Tick-borne virus transmission was examined using guinea-pigs and hamsters previously infested with ticks. Guinea-pigs developed immunity to Rhipicephalus appendiculatus after a single exposure to the ticks. Nymphal and adult stages that fed on resistant guinea-pigs had increased mortality during feeding, and reduced engorged weights. Egg production from female ticks fed on resistant hosts fell by at least 50%. Guinea-pigs maintained high levels of immunity to tick infestation for at least 210 days after the initial exposure. In contrast, hamsters did not develop resistance to ticks even after three or four infestations. R. appendiculatus adults infected with Thogoto (THO) virus (donors) were allowed to co-feed with uninfected nymphs (recipients) on either resistant or naive guinea-pigs. The number of recipient ticks that acquired virus was significantly reduced on resistant guinea-pigs. In contrast, feeding on pre-infested hamsters did not affect tick-borne transmission of THO virus. Host resistance to tick infestation, if prevalent in nature, may severely limit the spread of tick-borne viruses. Such an effect could result directly from a reduction in the number of ticks that acquire virus, or indirectly from poor egg production (in the case of viruses maintained in ticks by vertical transmission) and reduced survival of ticks fed on resistant hosts.

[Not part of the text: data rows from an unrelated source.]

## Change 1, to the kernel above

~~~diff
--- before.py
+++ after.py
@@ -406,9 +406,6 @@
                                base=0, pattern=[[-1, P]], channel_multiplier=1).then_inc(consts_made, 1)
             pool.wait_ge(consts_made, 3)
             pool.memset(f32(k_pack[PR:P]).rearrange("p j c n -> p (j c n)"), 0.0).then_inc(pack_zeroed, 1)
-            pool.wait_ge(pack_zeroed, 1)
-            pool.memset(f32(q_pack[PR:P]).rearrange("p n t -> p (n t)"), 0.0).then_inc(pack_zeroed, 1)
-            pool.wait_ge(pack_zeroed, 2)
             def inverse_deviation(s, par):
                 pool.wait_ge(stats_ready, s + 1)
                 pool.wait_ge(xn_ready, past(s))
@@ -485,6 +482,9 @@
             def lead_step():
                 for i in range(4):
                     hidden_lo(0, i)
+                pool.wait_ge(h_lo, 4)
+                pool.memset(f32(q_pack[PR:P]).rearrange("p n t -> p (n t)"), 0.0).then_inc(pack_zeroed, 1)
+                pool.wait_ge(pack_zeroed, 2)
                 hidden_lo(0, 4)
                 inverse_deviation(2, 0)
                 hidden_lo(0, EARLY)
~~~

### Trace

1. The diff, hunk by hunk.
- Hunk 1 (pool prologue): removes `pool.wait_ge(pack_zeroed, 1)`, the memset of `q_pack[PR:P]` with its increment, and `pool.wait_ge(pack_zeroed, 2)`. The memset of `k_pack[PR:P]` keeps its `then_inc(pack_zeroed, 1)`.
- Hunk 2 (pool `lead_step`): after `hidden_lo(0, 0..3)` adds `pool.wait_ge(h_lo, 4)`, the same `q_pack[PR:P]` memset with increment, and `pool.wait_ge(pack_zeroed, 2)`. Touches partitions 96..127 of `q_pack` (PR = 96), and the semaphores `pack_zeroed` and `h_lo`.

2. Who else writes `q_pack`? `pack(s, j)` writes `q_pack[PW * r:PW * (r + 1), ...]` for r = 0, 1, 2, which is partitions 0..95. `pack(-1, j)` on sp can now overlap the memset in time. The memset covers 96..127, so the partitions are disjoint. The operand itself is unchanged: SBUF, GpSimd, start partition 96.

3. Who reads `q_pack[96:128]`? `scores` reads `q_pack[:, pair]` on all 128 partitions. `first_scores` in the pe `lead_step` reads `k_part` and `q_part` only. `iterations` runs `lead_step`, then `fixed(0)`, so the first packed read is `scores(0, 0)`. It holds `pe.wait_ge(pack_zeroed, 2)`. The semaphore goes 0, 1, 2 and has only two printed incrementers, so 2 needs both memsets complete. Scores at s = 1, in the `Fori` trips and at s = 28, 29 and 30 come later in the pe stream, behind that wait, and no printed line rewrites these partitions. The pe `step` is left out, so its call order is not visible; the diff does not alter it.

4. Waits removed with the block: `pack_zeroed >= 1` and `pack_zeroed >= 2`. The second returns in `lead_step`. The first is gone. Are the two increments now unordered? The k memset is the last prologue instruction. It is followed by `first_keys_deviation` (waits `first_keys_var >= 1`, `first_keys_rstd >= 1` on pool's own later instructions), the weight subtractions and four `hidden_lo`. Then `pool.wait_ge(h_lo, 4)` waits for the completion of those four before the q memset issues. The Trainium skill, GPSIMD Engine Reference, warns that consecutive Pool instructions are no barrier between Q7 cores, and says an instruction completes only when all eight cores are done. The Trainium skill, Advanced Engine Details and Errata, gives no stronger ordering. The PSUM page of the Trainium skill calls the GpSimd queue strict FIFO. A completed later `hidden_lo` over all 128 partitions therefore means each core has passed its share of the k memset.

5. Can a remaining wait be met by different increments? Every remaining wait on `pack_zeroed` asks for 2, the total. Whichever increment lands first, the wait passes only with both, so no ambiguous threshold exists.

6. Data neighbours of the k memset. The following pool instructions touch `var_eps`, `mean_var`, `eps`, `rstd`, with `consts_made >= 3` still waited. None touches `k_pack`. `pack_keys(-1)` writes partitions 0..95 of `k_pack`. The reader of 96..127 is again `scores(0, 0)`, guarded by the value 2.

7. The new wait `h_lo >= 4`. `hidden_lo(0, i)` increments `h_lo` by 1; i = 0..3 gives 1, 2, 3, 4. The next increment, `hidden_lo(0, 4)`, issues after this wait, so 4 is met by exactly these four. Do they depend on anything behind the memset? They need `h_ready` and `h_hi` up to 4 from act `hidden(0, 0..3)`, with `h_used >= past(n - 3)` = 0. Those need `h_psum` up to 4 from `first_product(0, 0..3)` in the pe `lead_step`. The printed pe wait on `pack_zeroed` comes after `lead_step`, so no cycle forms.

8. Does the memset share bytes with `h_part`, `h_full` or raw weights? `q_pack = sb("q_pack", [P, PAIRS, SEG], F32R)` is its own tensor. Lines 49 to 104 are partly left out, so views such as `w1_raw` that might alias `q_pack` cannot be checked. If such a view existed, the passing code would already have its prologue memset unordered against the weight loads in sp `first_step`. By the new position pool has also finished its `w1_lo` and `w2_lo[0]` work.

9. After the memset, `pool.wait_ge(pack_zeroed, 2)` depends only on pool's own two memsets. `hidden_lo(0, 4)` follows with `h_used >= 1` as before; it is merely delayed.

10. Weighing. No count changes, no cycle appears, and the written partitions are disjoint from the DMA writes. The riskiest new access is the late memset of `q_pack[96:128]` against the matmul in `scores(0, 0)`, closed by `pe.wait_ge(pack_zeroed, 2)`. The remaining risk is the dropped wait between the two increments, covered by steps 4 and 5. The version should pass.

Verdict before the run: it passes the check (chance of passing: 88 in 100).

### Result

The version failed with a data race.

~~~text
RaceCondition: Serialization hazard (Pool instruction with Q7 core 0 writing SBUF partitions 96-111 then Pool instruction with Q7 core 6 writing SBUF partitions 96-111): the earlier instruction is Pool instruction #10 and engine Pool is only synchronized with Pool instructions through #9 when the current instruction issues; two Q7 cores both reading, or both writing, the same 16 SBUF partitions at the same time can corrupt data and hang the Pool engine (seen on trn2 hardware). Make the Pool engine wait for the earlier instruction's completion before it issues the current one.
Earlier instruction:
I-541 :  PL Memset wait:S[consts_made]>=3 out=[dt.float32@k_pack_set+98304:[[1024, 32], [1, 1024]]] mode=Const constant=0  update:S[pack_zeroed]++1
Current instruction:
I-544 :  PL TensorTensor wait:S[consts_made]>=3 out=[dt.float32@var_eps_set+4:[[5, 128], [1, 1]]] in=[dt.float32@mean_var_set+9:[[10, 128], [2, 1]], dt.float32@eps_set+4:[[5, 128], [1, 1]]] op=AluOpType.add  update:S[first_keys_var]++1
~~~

The effect of virus-immune hosts on Thogoto virus infection of the tick, Rhipicephalus appendiculatus

Thogoto (THO) virus infections of Rhipicephalus appendiculatus ticks were examined using tick hosts immune to the virus. In the first set of experiments, ticks were infected by feeding on viraemic hamsters. Inter-stadial infection of THO virus was not affected when ticks ingested a virus-immune bloodmeal but there was an effect on persistence of the virus. The incidence of intra-stadial infection was reduced by at least 40% when nymphs partially fed on viraemic hamsters and completed their bloodmeal on a virus-immune guinea pig. When the reverse situation was examined--feeding on a virus-immune host and then a viraemic host--no difference was observed in the number of ticks infected. In the second set of experiments, uninfected ticks acquired virus by co-feeding with infected ticks on apparently non-viraemic guinea pigs. Non-viraemic transmission of the viruses was inhibited when the guinea pigs were immune to either the Sicilian (SiAr 126) or prototype (IIA) isolates of THO virus. The laboratory data indicate that virus-immune hosts may have a significant effect on the role played by ticks in the epidemiology of tick-borne viruses.